冲虚道长手中所持的剑名曰“长泓”,剑光到处,寒气迫人——被这样一柄剑指着后心,谁都不会觉得舒服自在。东方不败微微侧身,看着冲虚道长,脸上的神情不知是讽刺还是怜悯,薄唇微启,吐出四个字,“鸡犬不留。”
冲虚道长大骇,他知道若是这魔头说是“鸡犬不留”那便当真是整座武当山上都没有活物了,一时骇极痛极,竟似是去了知觉一般,心中叫嚣着要与这魔头拼命,身上却丝毫动弹不得。
连一旁的方证大师听了东方不败的话也是大吃一惊,目露不忍,又宣佛号。
谁都不防便在此刻,任盈盈忽然动了。她猛力挣开东方不败的手——用的力气那么大,若是东方不败不随之放手,只怕任盈盈的腕子都会被卸下来。任盈盈一得自由,更不言语,转身发力疾奔,一路往山下而去。
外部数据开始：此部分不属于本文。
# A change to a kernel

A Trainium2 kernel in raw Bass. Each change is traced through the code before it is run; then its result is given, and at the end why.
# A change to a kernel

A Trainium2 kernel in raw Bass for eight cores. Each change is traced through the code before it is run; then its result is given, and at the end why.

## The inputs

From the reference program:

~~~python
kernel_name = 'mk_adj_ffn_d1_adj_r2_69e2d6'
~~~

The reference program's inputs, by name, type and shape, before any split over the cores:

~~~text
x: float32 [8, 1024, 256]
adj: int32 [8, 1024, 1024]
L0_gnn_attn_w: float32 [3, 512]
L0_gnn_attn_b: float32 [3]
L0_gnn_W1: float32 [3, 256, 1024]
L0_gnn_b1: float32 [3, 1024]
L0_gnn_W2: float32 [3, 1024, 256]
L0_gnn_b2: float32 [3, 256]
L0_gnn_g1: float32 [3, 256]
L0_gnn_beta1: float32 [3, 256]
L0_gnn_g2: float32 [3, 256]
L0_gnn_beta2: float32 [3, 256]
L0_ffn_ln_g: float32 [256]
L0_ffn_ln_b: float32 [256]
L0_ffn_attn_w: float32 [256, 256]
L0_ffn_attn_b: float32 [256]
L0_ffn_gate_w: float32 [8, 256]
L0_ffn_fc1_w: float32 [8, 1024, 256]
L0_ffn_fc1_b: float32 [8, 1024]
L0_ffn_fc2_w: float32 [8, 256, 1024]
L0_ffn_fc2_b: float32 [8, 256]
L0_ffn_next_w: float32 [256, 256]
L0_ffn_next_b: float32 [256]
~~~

东方不败顾不得冲虚道长刺来的长剑,循着任盈盈所去的方向急追而去。
两人一个在前一个在后,竟这样在大雨黑夜之中直奔下山三四里去,眼见已经到了半山腰。任盈盈被身后那人追得心神不宁,脚下一错,已经不在山路上,落在了旁边的林子里。她知道这样下去肯定甩不脱东方不败,便猛地停下转身喊道:“你站住!”
东方不败停在离她十步之外,果然依言站住,只望着林中女孩,伸手扶住了身边的古柏,手指用力,竟然在那柏树上扎了五个窟窿。
“你不许跟着我!”任盈盈想到留在客栈的美人师父与丫头、曲非,若是他们被东方不败发现,若是也“一个不留”……她不敢想下去,声音中多了几分急迫,“你便当我是死了、没了,从来没有见过我!”
东方不败眼睛一眨不眨地望着任盈盈,只觉得心头一股带着毒气的烈焰燎烧起来,这铺天的大雨固然无法熄灭,便是成河的鲜血也无法消去。他五指收缩,那几百年的古柏竟从中折断,细碎的木屑从他手中簌簌而下,落在积水的青石板低洼积水处,随落雨漂了下去。
任盈盈见了那“刺啦”声中断裂下去的古柏,不由自主地退了一步,却始终与东方不败对视着,不肯在气势上稍让。
很好。很好。东方不败心中冷笑,不知是在笑任盈盈还是在笑他自己。白日里在茶楼外惊鸿一瞥,东方不败立时便认出了任盈盈,隔雨而望,不敢肆意动作,只怕惊走了人;动用了河南境内所有耳目机探,得知她要为了师凶入少林寺取《易筋经》,便大张旗鼓先下手取了予之,不惜为此破了早就布好的局势。藏经阁中,在握住她手那一刻,他以为一切都再好不过了……就这样慢慢地、一步一步地、照着设想好的、将她收回身边来……
但是真的面对任盈盈,东方不败发现那个谋略隐忍、杀伐果断的自己变得不堪一击——大喜大悲大怒都只在她一个眼神动作中而已。就像此刻,在东方不败看来,任盈盈三年前诈死离开是为了师凶,如今一拿到《易筋经》便翻脸走人——那之前在藏经阁中的种种有情之处又焉知不是为了师凶?!
东方不败猛地欺身过来,站在高出林地的石板路上,弯腰俯视着任盈盈,亮得吓人的眸子里闪着狼一样的凶光,从那薄唇中飞出的每一句话都像是刮骨的利刀,“怎么?!你怕我跟着你?!”他更近一步,一把攥住了任盈盈的手腕高高扯起,拧着眉毛紧盯着她的眼睛,“你究竟在想什么,咹?!你叫那个人师父!师父!”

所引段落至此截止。